Die Wahrheit über den Tod!
Mühsam und ständig blinzelnd schlug ich die Augen auf.
Ich sah mich um. Mich umhüllte nichts außer tiefster, unendlicher Dunkelheit. „Ist da jemand?“, krächzte ich in die Schatten. Nichts.
Als ich erneut rufen wollte, nahm ich in der Finsternis ein pulsierend strahlendes Lichtpünktchen wahr, das gemächlich auf mich zu kam.
Als das Lichtpünktchen die Größe eines Menschen erreicht hatte, bat es mich sanft: „ Öffne die Augen und hab keine Angst.“ Ich erblickte eine durchscheinende, milchig weiße, menschenähnliche Wolke.
Mich durchflutete schreckliche Gewissheit. Dennoch fühlte ich nur Ruhe und Gelassenheit. So machte ich meiner grauenhaften Ahnung Luft und fragte: „Bin ich im Jenseits? Bin ich tot?“ Ich hatte schon immer Angst vor dem Tod gehabt, doch irgendwie verhinderte das Wesen, dass ich weinend an meiner Angst zu Grunde ging.

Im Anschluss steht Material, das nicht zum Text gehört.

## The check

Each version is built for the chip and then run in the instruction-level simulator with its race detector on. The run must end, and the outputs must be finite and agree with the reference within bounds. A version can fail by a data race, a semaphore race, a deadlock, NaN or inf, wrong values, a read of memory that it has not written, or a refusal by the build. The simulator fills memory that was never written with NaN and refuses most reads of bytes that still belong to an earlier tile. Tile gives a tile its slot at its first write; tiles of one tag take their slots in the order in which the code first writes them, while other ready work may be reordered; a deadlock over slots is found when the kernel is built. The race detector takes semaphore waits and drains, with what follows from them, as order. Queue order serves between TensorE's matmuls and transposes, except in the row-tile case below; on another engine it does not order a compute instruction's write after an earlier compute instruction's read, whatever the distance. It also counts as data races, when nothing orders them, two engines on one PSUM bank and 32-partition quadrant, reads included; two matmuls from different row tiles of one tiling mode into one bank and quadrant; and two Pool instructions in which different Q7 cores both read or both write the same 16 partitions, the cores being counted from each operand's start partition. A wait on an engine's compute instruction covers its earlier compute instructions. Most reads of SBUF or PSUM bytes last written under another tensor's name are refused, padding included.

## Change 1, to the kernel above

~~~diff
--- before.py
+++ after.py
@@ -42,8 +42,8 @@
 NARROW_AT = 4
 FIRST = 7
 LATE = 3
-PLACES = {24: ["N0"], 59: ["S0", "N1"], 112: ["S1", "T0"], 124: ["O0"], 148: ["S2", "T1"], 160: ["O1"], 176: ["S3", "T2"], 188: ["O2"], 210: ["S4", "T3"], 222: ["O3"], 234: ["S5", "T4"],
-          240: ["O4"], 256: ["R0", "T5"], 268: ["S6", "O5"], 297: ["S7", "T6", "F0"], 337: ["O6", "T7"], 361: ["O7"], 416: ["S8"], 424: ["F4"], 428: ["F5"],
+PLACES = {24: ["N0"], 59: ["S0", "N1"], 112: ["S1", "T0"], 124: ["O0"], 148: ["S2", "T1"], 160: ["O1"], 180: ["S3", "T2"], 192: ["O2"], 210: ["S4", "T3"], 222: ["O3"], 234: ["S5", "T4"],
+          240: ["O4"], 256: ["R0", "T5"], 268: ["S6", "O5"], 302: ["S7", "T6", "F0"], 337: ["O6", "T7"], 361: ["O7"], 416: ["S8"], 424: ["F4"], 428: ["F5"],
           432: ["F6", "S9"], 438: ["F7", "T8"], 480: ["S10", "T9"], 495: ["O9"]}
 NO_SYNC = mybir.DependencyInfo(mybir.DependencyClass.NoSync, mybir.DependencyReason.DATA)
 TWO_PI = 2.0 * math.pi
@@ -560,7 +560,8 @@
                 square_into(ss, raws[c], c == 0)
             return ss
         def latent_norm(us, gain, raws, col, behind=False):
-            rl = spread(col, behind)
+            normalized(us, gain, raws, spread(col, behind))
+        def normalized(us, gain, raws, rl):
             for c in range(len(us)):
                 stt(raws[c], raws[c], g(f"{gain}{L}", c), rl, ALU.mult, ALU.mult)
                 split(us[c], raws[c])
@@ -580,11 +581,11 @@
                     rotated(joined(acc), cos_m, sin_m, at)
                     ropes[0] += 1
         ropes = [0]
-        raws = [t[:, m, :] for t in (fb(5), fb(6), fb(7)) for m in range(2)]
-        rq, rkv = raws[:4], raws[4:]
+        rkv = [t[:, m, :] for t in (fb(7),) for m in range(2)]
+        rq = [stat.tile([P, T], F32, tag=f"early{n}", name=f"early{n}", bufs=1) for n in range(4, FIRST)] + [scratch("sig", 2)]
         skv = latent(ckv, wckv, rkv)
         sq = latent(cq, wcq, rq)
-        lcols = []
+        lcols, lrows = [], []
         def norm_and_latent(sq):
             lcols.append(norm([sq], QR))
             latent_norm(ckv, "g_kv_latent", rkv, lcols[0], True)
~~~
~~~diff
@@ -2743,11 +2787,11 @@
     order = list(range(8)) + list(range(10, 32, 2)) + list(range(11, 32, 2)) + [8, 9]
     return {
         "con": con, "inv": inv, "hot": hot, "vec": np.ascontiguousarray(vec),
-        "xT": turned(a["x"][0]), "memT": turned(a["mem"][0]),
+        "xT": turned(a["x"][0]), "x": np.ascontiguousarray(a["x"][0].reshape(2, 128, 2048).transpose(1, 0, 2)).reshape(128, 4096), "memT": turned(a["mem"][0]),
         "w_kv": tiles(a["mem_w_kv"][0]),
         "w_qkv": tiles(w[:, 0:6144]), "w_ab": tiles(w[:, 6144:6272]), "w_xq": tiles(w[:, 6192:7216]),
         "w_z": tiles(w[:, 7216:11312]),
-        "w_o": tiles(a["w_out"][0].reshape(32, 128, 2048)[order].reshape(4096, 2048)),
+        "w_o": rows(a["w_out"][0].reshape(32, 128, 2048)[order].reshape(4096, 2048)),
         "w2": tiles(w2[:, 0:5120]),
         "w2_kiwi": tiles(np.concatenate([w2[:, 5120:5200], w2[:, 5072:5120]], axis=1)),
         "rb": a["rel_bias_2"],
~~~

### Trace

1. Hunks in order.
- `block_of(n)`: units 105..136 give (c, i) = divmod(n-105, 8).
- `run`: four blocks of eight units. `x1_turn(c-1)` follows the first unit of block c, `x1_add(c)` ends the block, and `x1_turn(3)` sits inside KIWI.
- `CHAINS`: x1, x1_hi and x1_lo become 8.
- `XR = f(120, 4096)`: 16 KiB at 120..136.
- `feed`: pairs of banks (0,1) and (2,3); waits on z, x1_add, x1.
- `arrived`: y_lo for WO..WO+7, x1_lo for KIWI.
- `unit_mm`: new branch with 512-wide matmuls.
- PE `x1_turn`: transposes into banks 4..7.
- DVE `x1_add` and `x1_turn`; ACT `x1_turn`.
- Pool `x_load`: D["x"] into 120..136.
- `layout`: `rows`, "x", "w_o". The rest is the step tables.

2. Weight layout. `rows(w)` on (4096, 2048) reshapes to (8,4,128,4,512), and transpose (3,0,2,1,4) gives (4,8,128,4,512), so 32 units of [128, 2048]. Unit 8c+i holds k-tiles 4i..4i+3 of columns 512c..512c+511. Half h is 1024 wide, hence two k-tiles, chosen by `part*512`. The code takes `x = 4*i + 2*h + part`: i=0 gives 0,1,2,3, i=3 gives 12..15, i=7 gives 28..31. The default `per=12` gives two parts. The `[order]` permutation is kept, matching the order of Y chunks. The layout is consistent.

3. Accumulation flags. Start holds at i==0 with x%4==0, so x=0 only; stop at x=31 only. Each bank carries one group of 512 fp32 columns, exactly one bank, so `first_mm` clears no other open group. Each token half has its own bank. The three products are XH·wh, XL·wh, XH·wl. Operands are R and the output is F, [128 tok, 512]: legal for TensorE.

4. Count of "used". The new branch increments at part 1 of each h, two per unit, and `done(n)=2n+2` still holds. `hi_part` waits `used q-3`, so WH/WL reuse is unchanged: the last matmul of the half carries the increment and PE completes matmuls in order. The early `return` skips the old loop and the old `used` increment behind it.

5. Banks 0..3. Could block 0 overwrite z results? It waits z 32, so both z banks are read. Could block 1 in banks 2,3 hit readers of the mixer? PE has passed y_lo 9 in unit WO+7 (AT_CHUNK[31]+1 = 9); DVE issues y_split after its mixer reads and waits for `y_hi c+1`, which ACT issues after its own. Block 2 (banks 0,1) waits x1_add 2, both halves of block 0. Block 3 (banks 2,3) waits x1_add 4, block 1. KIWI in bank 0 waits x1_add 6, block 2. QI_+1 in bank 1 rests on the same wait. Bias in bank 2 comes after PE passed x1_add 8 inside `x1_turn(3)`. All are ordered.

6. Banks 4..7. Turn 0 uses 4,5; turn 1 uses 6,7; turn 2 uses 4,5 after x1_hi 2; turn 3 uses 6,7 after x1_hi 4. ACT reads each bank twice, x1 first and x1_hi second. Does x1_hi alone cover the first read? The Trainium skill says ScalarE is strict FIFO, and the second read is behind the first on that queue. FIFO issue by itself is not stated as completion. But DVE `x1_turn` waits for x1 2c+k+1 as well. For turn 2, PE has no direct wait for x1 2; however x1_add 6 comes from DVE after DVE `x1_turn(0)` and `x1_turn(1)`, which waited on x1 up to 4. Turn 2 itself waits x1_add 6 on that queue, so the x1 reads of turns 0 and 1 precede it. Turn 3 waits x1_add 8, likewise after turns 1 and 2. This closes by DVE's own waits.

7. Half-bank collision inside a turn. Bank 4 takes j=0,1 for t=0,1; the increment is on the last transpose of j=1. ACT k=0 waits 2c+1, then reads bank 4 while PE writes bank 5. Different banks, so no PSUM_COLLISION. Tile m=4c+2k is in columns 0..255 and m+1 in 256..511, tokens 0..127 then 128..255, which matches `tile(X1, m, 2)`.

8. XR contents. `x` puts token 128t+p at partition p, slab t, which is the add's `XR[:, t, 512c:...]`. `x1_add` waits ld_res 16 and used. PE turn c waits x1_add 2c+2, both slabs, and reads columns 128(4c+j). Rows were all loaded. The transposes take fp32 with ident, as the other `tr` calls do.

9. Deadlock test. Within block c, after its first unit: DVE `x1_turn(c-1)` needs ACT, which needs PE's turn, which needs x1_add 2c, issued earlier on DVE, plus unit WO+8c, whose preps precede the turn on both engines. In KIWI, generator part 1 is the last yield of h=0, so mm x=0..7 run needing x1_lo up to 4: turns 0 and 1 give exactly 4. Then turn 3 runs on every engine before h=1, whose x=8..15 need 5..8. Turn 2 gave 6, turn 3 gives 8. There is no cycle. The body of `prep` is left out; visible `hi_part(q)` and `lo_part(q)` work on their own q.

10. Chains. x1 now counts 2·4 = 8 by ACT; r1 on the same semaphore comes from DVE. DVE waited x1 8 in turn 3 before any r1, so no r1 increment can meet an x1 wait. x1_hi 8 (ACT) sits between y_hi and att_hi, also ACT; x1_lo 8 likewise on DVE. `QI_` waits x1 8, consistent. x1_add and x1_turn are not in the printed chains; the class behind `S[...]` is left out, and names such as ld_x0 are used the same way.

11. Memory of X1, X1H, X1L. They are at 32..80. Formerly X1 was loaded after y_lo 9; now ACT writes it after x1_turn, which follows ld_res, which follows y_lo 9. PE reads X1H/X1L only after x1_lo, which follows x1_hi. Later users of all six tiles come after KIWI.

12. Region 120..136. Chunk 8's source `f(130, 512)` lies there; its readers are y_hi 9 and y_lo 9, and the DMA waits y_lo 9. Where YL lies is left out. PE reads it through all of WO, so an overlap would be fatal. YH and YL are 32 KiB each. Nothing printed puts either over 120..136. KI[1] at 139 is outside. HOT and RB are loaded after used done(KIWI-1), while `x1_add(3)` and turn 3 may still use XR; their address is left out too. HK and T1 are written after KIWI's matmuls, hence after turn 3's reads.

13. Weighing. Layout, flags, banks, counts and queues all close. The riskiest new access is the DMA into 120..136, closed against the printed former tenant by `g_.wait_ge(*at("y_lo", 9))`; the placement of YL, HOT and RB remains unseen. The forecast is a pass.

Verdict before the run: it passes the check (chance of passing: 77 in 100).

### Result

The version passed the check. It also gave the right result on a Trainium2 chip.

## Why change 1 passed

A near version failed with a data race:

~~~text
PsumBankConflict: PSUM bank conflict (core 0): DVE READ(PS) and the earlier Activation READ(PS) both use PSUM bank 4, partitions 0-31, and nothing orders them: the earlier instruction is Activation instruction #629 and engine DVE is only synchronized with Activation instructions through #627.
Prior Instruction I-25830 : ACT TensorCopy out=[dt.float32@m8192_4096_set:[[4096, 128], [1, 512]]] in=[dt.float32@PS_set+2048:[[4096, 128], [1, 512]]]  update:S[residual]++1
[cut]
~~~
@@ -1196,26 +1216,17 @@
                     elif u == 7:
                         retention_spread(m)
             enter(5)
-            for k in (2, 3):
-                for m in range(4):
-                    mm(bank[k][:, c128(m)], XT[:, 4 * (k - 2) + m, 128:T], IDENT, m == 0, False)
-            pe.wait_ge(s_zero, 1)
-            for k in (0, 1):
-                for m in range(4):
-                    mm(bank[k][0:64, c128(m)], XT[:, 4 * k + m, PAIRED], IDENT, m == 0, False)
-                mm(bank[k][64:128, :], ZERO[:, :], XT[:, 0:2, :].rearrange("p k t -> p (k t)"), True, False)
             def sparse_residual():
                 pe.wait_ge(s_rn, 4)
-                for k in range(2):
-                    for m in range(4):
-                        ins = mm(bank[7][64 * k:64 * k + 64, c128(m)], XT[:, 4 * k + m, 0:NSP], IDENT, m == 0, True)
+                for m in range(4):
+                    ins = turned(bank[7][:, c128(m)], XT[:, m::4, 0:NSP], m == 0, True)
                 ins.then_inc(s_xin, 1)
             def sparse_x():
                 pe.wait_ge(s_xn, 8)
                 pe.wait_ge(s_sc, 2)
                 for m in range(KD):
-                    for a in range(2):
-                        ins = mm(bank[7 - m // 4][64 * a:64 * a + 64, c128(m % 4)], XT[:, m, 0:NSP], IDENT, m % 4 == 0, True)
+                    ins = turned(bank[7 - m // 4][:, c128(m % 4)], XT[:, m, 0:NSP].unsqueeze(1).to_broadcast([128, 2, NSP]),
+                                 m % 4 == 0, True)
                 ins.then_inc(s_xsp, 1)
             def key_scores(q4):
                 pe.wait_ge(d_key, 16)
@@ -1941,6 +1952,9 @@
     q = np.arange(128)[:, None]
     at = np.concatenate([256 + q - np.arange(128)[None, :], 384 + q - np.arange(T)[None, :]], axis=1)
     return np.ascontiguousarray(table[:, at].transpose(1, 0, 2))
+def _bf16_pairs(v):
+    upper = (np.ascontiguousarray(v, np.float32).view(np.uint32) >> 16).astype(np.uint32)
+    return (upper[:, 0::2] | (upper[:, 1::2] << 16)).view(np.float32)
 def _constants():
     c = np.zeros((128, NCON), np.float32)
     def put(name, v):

„Du kannst es Jenseits nennen, wenn du willst, aber nein, noch bist du nicht dort. Aber du bist tot, das stimmt,“ bejahte das Wesen.
„Wo bin ich dann? Und wer bist du? Warum bin ich nicht im Jenseits?“ Ich feuerte die Fragen in schneller Folge ab. Denn ich war verdammt nochmal tot, da hatte ich zumindest das Recht auf Antworten.
„Du bist im Zwischensein, einer Ebene zwischen Leben und Tod. Dort kommen alle Seelen hin. Wer ich bin ist kompliziert, du kennst mich vermutlich als Todesbote.
Nenn mich einfach Jeff.
Nun ist es an der Zeit dir die Wahrheit über den Tod zu sagen: Er ist nicht das Ende, auch wenn es allgemein bekannt ist. Er ist das genaue Gegenteil. Er schenkt den guten Menschen ewiges Leben mit all ihren Lieben oder er schickt die, die es wünschen, in ein weiteres irdisches Leben, allerdings ohne Erinnerungen. Ich helfe ihnen dabei.“
Spätestens jetzt hielt ich Jeff für verrückt und mich auch. Es würde bedeuten, dass ich mich ein Leben lang grundlos gefürchtet hätte.
Jeff redete einfach weiter: „Bisher gab es nie Ausnahmen, doch der Tod macht dir ein unschätzbar wertvolles Angebot. Wenn du ein weiteres Leben wünschst, behältst du die Erinnerung an die Wahrheit über ihn. Keiner hat sein Herz je so berührt, dass er diese Ausnahme macht.“ Mit diesen Worten ließ er mich allein.
Ich fasste es nicht. Das Wesen, vor dem ich mich zu Lebzeiten so schrecklich gefürchtet hatte, gab mir die Chance auf ein Leben ohne die lähmende, alleseinnehmende Angst, wegen der ich mich oft zitternd, schluchzend und voll Panik verkrochen und geweint hatte.
Doch konnte ich sie annehmen? Im Jenseits würde ich all meine Lieben wiedersehen. Das hatte ich immer gewollt. Doch wollte ich es jetzt noch? Was für ein irdisches Leben würde ich führen?
Da ich nicht weiterkam, schloss ich die Augen und entschied aus dem Bauch heraus. Ich öffnete die Augen und sah Jeff direkt an. „Du hast deine Wahl getroffen, ich wünsche dir viel Glück. Egal wohin du gehst, du wirst ohnmächtig werden und dort aufwachen, wo du hinwolltest,“ meinte Jeff. Mit dem letzten Wort wurde mir schwarz vor Augen.
Mühsam und ständig blinzelnd schlug ich die Augen auf.